The northern Indian haplotype 16223T 16240G 16298C 16311C 16327T 16357C 73G 249DEL 263G 310C 315.1C 489C [Sample ID I_070, unpublished, range 16,024–16,365 73–340 438–576] was assigned to haplogroup C4a3b by EMMA (minimal costs of 1.59 toward mtGenome NA18547, see ESM5a). HaploGrep reported haplogroup D1 with quality value 88.7%. The correct haplogroup C4a3b ranked second with a quality value of 87.0%. Again, this was due to the fact that 16278T for haplogroup C4a3 was reported as missing in the haplotype even though this mutation was set in brackets in Phylotree. These examples demonstrate that unstable/recurrent mutations can play a critical role in the assignment of haplogroups and therefore must be properly handled in automated software solutions. Besides mutation stability, the amount of sequence information available is vital for reliable haplogroup estimation. The lack of information resulting from sequence stretches omitted for analyses causes ambiguous haplogroup estimates. In ESM8 and ESM9 we present four control region profiles of the EMPOP database for which the full mtGenome was analyzed providing the maximum resolution possible. We demonstrate that haplogrouping cannot be performed fully automated and manual inspection is required especially for partial profiles.

ESM8

Practical guide for using EMMA.

mmc8.doc^{(31KB, doc)}

ESM9

Detailed result obtained using EMMA for the examples presented in ESM8.

mmc9.txt^{(1.2MB, txt)}

4. Conclusions

With the public availability of Phylotree [4], which incorporates data from myriad sources and ultimately serves as the most up-to-date and comprehensive mtDNA phylogeny, the assignment of haplogroups to haplotypes has been greatly facilitated. Nevertheless, and despite the broad acceptance of Phylotree in population, medical, and forensic genetics, the task of manually classifying mitochondrial haplotypes into haplogroups remains tedious and error-prone.
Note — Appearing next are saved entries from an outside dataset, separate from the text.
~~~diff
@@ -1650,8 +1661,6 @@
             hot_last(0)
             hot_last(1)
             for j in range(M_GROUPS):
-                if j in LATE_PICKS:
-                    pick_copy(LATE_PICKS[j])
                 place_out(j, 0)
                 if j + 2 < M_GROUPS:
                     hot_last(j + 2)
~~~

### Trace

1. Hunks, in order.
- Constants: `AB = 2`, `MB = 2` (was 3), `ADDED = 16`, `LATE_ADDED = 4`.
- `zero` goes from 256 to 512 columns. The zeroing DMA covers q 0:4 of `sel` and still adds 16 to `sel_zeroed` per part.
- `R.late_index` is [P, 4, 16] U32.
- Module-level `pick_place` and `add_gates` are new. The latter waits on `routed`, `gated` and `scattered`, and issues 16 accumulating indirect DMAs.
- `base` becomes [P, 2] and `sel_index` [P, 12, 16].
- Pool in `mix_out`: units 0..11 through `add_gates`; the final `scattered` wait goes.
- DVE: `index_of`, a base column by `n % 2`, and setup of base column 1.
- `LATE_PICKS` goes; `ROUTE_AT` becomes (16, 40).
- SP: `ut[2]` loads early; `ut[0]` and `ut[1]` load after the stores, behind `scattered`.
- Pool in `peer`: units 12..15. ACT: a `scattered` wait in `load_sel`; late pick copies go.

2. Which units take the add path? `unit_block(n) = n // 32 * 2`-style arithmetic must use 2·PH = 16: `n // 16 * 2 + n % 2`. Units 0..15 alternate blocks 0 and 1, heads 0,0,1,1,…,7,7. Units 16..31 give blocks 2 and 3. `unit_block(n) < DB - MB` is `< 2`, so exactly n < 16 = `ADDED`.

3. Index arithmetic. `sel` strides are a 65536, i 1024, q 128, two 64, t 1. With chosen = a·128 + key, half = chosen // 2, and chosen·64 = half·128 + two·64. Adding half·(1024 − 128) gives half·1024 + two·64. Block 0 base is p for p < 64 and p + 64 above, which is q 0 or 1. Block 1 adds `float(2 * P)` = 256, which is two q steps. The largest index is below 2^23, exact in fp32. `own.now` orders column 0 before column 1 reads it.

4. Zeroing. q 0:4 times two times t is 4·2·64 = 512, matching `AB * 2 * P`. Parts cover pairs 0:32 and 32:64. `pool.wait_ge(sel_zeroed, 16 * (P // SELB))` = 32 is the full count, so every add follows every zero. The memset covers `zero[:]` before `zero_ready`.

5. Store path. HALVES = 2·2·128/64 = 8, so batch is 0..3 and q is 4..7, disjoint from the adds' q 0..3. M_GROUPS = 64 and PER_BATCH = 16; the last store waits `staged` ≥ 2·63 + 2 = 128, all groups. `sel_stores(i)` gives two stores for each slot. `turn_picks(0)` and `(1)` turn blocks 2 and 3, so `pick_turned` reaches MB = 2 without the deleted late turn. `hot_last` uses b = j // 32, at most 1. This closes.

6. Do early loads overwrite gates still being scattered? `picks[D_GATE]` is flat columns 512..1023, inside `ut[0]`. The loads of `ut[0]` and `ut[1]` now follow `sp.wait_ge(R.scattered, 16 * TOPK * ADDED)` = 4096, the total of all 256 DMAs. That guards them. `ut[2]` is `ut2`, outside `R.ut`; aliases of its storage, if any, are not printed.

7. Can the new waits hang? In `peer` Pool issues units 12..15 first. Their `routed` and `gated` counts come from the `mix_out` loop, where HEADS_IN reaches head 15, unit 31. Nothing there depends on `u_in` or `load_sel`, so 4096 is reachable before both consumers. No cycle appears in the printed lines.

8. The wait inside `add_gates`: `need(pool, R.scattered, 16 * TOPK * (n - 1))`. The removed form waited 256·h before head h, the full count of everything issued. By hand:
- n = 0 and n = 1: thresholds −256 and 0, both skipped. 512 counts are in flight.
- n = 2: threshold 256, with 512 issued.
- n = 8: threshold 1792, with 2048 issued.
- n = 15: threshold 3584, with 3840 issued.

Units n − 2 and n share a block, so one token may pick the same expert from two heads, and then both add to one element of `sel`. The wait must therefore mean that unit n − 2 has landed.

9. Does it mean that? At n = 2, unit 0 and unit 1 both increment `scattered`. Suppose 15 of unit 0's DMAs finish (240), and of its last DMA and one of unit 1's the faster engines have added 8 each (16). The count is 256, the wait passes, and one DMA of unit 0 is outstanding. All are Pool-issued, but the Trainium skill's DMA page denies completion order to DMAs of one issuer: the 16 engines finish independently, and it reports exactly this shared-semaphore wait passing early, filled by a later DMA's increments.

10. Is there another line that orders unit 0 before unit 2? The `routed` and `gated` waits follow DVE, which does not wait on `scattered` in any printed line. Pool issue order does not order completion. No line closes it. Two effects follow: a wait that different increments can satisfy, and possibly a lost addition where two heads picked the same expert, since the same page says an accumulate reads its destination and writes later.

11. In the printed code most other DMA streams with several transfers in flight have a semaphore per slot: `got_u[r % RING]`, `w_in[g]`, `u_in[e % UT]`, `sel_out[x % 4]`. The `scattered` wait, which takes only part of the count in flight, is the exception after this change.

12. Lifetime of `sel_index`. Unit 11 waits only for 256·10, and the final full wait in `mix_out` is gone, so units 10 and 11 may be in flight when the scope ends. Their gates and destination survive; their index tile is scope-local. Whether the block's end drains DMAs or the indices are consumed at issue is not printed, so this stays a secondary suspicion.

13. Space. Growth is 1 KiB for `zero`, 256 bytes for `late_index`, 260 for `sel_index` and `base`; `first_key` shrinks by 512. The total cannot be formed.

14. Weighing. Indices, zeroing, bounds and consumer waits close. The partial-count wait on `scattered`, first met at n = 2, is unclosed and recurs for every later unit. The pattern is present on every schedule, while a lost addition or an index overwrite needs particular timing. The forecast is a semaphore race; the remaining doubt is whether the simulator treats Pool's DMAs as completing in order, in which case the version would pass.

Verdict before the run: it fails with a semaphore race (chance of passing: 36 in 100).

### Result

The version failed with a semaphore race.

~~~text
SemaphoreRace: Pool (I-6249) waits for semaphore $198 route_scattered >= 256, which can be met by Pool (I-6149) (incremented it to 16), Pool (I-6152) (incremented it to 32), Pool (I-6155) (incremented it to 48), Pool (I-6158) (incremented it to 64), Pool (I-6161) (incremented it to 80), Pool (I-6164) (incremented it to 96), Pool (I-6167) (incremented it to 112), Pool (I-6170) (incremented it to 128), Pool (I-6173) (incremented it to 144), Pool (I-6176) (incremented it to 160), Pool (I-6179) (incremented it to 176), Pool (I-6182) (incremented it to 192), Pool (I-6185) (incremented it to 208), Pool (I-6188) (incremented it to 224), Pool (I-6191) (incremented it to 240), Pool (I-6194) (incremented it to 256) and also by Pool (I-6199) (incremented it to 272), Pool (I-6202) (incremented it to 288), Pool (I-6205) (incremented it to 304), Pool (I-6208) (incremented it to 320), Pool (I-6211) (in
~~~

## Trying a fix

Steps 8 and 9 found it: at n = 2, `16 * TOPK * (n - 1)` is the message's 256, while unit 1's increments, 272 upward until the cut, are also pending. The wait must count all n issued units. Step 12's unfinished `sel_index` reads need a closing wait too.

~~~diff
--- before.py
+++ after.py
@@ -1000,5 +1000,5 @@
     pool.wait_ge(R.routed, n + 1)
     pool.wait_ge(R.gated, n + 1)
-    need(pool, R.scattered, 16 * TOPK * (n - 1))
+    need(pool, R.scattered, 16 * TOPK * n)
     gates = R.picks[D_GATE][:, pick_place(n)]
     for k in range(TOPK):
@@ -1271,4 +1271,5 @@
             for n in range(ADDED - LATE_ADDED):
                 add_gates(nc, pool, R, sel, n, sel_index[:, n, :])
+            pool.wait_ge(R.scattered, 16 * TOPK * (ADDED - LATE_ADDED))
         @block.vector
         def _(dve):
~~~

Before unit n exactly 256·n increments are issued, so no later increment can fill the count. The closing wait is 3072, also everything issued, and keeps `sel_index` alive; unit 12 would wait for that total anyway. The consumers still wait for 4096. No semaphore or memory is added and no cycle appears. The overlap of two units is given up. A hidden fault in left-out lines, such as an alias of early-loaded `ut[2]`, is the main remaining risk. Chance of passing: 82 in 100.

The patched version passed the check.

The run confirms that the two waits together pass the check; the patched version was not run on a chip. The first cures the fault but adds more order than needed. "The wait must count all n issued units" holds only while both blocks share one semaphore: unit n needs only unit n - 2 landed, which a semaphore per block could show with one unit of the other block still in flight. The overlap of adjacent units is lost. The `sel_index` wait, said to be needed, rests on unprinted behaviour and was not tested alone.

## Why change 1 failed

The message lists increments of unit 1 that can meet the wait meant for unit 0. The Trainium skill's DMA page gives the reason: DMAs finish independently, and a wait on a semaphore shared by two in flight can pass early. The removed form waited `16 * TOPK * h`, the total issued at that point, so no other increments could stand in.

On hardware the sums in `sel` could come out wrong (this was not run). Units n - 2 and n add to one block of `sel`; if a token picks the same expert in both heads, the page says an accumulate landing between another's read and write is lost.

The manual evaluation of the mutation rates/weights – an important factor in haplogroup assignment – can be biased, and the instability of particular mutations within haplogroups (as opposed to across the entire tree) is difficult to incorporate manually.

Though Phylotree gave rise to (semi-)automated tools for haplogrouping, these approaches have been shown to be restricted in their capacity to overcome the deficiencies of manual haplogrouping [7]. The main limitations of these tools stem from the fact that they rely solely on haplogroup-defining patterns of mutations derived from the phylogenetic tree and they lack a database of real haplotypes that takes private mutations into account.

To improve haplogrouping of mtDNA sequences we propose EMMA, a concept for estimating mitochondrial DNA haplogroups using a maximum likelihood approach. The concept is based on two pillars: a comprehensive and curated database of 14,990 full mtGenomes and 3925 virtual haplotypes of Phylotree Build 15 compiled to represent the backbone for drawing haplogroup estimates, and a database of 19,171 manually haplogrouped CR haplotypes that were used to determine the fluctuation rate of mutations using a maximum likelihood approach. Based on these fluctuation rates, cost values resulting from differences between the mtDNA profiles are calculated by EMMA. Lowest cost profiles within a defined tolerance are reported in the output.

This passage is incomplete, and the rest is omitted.